THE I.F. IN METALS AS A FUNCTION OF PHASE VELOCITY OF ELASTIC WAVES

Abstract
A great number of results of experiments carried out on some metals at vanishing amplitude and room temperature, reveal that it is possible to plot univocally I.F. versus the phase velocity of elastic waves. Measures obtained with longitudinal, flexural and torsional waves find their correct place in the diagram, when error sources have been localized and eliminated. Particular attention is to be paid to the effects of the interaction between specimen motion and suspensions : to this end reference has been made to the concept of oscillators showing nodes characterized by no displacements and rotations (binull nodes). When supported at these points, they guarantee that a minimum of energy may espace from specimens. Bars up to six meters in length, rings disks up to one meter in diameter have been tested, making it possible to judge the reliability of testing methods and to establish the limits of testing with each type of oscillator.
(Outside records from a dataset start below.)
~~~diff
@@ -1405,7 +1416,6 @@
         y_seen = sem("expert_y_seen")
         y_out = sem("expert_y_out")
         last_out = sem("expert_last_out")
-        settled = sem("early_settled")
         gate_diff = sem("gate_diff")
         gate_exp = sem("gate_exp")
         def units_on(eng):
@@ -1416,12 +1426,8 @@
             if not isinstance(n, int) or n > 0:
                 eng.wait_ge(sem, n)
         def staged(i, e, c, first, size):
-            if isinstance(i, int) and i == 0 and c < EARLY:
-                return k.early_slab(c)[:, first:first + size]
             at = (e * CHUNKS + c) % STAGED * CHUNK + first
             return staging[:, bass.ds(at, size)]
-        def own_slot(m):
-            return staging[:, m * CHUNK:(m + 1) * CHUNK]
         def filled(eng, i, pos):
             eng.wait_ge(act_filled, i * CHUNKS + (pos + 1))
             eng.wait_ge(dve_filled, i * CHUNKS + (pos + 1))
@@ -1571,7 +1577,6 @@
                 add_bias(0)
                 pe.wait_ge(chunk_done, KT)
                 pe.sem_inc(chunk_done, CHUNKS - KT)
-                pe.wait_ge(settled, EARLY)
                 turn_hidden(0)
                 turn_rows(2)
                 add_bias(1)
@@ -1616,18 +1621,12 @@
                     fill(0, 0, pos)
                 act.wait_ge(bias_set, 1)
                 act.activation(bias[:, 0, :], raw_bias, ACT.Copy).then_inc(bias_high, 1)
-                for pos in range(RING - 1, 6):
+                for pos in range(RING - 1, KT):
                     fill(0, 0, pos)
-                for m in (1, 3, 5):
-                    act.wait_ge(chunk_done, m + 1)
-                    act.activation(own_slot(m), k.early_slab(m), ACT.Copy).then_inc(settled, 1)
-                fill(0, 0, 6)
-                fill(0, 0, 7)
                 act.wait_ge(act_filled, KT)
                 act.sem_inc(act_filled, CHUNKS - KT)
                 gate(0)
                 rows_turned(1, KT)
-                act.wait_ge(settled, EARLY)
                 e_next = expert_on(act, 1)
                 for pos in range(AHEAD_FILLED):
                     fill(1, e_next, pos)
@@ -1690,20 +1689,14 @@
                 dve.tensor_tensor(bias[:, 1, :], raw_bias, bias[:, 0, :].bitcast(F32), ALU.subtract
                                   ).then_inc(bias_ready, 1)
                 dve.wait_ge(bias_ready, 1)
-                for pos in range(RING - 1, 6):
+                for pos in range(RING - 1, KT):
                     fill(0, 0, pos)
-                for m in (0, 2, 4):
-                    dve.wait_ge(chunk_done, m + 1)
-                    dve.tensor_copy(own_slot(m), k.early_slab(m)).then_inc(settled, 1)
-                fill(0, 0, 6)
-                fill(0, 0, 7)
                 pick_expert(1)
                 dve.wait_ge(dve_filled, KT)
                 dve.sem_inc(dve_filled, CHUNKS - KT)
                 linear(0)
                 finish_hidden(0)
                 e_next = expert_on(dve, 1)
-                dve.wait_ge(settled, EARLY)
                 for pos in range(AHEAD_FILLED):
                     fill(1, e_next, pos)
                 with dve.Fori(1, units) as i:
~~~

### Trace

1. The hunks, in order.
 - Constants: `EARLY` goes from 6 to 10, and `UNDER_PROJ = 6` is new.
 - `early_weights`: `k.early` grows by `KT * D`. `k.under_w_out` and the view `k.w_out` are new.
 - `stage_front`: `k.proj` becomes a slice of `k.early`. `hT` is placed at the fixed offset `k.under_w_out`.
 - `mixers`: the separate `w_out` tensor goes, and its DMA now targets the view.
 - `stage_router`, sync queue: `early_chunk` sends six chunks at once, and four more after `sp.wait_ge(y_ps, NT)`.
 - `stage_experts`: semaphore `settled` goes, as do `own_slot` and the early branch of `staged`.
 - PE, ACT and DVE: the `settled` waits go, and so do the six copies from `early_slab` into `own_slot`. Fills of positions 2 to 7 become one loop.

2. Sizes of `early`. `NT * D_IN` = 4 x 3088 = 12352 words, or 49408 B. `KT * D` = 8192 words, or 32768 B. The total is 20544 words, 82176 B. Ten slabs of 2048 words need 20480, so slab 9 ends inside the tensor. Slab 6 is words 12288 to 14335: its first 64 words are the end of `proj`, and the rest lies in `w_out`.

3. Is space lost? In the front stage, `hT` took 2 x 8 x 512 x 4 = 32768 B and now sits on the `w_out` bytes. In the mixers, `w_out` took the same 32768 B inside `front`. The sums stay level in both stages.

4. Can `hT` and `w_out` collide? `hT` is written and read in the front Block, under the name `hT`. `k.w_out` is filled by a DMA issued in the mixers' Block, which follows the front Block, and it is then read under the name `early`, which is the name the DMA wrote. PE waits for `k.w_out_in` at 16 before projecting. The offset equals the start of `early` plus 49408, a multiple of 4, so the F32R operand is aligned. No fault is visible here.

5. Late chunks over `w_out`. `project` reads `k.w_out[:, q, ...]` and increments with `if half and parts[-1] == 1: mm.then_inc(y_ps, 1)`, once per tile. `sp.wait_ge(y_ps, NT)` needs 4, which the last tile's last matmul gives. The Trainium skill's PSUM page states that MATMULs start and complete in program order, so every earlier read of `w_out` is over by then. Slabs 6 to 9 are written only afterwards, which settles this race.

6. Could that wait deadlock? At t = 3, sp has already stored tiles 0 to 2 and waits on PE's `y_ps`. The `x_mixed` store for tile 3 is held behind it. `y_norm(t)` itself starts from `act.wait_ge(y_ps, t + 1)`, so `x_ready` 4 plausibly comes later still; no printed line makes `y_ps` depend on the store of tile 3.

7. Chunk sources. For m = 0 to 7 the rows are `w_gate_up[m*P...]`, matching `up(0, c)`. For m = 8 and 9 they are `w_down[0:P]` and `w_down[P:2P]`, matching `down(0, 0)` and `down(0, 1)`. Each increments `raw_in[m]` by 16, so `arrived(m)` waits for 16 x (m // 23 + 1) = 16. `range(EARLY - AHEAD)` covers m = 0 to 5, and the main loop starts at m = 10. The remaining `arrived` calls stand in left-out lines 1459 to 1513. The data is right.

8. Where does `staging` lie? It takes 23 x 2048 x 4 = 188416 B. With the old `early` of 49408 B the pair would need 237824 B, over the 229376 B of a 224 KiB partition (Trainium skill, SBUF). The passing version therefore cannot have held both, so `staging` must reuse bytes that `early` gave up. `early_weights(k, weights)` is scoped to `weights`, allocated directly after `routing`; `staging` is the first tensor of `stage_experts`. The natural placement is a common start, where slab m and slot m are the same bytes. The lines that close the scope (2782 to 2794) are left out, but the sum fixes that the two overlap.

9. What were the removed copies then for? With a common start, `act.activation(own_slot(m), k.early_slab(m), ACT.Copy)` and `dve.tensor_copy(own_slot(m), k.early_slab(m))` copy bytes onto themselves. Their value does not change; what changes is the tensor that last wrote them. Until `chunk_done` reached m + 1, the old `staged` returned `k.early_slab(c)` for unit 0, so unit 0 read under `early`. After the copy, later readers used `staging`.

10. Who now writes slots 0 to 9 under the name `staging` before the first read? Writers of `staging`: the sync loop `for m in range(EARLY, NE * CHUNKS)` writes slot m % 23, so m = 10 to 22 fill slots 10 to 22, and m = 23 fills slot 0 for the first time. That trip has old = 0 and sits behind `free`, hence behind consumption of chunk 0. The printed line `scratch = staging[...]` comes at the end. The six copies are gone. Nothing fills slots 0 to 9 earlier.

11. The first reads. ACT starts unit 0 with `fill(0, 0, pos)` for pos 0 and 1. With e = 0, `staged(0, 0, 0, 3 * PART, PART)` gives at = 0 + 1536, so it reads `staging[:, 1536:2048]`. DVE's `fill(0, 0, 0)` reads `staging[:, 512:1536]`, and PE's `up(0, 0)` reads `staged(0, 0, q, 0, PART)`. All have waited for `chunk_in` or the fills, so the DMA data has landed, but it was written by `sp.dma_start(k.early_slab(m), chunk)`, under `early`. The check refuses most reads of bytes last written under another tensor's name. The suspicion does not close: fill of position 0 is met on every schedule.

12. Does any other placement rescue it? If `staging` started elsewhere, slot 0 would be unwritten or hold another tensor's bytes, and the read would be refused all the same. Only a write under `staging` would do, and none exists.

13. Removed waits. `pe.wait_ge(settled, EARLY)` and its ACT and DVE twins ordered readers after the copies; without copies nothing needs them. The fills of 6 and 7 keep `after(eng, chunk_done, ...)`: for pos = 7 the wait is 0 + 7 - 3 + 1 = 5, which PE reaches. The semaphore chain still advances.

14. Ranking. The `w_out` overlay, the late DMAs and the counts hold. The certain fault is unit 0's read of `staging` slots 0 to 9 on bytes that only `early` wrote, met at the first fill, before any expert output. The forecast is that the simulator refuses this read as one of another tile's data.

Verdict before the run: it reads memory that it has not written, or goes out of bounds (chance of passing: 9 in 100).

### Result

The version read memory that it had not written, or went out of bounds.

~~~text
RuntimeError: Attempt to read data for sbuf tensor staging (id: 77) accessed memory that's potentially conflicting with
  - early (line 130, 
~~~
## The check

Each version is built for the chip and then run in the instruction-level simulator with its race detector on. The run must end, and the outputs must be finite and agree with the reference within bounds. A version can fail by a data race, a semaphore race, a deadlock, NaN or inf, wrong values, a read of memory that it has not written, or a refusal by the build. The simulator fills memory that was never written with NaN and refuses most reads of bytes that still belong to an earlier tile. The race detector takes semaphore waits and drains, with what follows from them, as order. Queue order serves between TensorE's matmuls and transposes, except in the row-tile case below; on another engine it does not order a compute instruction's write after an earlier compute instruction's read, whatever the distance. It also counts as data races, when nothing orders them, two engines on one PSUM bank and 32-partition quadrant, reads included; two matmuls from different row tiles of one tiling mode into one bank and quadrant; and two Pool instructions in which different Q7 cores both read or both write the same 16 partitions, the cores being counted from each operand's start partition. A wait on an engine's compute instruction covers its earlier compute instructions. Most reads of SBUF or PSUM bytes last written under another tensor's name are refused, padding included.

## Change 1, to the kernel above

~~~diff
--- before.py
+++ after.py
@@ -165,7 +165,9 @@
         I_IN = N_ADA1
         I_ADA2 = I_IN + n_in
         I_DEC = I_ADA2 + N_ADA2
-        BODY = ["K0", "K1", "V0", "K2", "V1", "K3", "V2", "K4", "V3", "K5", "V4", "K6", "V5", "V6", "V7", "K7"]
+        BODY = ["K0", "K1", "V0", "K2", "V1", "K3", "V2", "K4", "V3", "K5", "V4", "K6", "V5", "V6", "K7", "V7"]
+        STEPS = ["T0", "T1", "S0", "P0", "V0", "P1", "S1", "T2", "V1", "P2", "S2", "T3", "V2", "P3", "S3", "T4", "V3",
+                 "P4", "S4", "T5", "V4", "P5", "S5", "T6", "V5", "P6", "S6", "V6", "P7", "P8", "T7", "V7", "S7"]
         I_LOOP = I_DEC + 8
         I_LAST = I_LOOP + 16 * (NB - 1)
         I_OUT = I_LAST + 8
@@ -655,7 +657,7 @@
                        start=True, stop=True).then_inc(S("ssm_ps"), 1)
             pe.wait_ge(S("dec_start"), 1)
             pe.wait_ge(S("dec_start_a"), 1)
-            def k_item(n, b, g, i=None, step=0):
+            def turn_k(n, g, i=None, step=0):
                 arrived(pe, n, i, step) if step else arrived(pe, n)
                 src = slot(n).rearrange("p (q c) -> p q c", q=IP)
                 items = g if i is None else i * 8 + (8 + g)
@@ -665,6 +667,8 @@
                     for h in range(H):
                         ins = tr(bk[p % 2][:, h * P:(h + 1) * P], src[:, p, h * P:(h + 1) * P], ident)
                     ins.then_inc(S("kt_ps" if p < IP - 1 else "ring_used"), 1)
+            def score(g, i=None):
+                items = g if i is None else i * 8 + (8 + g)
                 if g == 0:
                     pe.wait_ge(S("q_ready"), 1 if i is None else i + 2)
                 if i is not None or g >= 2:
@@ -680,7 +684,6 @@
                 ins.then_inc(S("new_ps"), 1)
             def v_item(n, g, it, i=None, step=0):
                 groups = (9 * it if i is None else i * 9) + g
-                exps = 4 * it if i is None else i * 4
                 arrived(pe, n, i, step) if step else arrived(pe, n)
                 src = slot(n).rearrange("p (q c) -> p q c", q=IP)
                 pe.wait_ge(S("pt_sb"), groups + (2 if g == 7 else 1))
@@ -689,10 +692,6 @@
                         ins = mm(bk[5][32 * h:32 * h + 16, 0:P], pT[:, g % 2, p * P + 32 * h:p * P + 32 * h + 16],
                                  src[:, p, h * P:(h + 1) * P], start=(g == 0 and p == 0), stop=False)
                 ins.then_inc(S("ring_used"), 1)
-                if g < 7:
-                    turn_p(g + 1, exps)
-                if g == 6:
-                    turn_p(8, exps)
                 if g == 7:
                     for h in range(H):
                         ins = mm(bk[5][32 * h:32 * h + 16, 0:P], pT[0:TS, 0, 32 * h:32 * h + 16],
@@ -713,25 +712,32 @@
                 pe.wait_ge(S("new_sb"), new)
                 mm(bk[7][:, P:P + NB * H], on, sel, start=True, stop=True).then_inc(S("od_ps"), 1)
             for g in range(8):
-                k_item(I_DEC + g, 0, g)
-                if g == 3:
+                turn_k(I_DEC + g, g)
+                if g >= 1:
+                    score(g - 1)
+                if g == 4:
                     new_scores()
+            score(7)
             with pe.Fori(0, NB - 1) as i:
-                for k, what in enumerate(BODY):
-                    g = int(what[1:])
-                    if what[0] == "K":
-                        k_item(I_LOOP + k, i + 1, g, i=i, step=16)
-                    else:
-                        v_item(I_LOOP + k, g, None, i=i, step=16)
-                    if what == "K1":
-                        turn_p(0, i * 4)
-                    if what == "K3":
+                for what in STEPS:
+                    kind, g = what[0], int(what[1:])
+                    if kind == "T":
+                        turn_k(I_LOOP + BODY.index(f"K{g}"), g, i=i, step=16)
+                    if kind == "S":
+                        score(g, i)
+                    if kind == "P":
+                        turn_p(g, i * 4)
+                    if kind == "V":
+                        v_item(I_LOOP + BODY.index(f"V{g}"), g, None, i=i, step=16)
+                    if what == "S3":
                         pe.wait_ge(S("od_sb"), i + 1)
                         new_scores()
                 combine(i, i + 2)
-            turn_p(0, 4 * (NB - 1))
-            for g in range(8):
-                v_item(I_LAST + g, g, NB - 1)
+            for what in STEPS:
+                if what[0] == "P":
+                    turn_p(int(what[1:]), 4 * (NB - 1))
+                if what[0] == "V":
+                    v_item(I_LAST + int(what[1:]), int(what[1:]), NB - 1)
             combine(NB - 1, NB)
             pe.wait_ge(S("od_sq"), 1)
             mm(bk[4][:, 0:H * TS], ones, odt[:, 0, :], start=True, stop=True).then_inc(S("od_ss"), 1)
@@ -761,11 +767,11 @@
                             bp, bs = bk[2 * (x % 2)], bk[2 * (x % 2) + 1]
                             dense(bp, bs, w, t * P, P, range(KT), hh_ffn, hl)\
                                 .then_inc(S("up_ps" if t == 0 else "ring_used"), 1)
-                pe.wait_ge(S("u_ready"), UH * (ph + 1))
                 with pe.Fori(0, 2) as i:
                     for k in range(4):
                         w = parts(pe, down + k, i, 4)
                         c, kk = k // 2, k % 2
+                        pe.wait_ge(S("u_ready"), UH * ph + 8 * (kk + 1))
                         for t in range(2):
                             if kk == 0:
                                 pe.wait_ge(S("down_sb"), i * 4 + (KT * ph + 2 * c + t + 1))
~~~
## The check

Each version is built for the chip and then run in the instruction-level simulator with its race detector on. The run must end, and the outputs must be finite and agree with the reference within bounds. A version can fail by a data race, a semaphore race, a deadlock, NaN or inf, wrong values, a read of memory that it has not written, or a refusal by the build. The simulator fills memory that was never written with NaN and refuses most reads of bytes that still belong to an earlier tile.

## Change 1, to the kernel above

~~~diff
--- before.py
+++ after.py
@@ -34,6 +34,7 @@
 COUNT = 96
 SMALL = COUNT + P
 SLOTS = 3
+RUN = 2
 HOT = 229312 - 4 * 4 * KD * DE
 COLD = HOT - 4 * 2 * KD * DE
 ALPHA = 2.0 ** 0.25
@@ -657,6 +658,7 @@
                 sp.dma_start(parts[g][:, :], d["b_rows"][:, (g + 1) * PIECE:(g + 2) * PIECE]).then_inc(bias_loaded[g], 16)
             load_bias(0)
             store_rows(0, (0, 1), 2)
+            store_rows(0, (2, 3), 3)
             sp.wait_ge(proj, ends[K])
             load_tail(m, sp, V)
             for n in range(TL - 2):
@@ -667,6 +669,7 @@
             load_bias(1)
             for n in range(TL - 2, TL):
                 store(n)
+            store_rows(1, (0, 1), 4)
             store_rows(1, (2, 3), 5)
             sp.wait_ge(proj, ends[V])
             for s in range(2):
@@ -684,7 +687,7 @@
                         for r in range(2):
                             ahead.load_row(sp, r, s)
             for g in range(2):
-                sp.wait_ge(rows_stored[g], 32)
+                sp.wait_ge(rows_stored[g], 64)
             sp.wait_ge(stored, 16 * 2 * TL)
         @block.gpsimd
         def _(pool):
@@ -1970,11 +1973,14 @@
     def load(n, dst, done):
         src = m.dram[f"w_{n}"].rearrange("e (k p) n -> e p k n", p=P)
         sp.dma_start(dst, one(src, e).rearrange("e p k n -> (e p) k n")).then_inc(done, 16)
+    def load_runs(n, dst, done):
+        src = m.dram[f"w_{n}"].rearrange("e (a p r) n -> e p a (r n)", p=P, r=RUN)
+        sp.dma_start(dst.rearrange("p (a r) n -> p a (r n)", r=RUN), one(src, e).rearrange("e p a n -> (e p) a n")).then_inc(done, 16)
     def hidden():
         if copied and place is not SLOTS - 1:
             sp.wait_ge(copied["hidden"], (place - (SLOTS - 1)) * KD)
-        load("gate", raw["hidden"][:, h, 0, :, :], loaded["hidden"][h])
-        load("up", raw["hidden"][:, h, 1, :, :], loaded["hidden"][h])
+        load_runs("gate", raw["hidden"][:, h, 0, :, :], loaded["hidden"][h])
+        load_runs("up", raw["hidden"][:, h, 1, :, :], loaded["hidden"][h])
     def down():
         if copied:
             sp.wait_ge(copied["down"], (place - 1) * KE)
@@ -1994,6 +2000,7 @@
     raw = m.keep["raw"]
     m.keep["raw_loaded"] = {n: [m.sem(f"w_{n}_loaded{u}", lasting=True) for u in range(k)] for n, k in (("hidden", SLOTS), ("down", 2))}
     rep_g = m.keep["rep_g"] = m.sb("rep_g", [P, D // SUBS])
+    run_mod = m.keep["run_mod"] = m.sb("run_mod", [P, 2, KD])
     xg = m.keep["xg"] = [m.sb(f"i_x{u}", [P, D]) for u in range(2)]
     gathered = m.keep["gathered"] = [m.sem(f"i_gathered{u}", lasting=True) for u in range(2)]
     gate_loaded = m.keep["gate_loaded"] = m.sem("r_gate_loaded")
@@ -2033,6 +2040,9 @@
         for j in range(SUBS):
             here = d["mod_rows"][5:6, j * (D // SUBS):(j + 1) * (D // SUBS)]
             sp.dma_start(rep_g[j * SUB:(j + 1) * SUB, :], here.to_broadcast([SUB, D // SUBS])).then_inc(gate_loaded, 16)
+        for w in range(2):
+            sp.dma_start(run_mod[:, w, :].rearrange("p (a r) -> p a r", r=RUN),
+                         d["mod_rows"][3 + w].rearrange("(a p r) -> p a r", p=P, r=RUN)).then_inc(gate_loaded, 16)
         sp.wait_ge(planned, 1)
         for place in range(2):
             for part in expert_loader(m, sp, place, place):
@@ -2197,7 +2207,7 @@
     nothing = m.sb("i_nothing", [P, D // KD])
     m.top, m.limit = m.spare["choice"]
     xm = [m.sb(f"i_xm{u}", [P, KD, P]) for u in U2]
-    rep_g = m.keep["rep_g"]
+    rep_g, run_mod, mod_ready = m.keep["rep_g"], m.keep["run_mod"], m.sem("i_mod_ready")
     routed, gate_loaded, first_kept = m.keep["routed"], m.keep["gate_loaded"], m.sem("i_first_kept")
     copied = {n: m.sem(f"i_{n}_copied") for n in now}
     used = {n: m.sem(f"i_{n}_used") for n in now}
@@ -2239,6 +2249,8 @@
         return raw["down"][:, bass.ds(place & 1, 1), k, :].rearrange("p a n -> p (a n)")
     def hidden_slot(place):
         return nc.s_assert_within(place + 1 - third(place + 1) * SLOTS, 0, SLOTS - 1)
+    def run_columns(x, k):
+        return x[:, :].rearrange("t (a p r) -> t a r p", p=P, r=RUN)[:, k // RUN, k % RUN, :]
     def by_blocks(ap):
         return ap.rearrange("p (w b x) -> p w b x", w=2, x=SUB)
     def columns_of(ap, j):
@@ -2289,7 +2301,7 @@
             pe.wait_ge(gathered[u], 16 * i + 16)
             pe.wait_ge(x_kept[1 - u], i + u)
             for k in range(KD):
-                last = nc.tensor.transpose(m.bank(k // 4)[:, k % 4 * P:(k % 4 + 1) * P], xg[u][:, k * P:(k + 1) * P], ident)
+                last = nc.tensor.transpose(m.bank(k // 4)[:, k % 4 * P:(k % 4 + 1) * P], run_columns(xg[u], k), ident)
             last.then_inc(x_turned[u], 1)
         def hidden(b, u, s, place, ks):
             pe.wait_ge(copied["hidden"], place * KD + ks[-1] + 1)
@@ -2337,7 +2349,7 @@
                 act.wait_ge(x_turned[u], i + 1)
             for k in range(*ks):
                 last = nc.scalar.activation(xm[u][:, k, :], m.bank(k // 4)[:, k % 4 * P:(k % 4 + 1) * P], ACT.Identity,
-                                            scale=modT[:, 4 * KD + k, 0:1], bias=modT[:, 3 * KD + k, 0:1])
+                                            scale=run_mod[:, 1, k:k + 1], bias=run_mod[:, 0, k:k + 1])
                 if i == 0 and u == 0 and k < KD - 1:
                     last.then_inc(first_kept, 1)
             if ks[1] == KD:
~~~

Therefore, plotted against phase velocity, the I.F. gives rise to a trilateral diagram that shows no peaks revealing an experimental behaviour different in shape and absolute values from that predicted from Zener's thermo-elastic relaxation theory. Torsion tests on rectangular cross section bars, whose velocities are lower than that of distorsional waves, exhibit the same I.F. values measured in flexure in the same velocity field.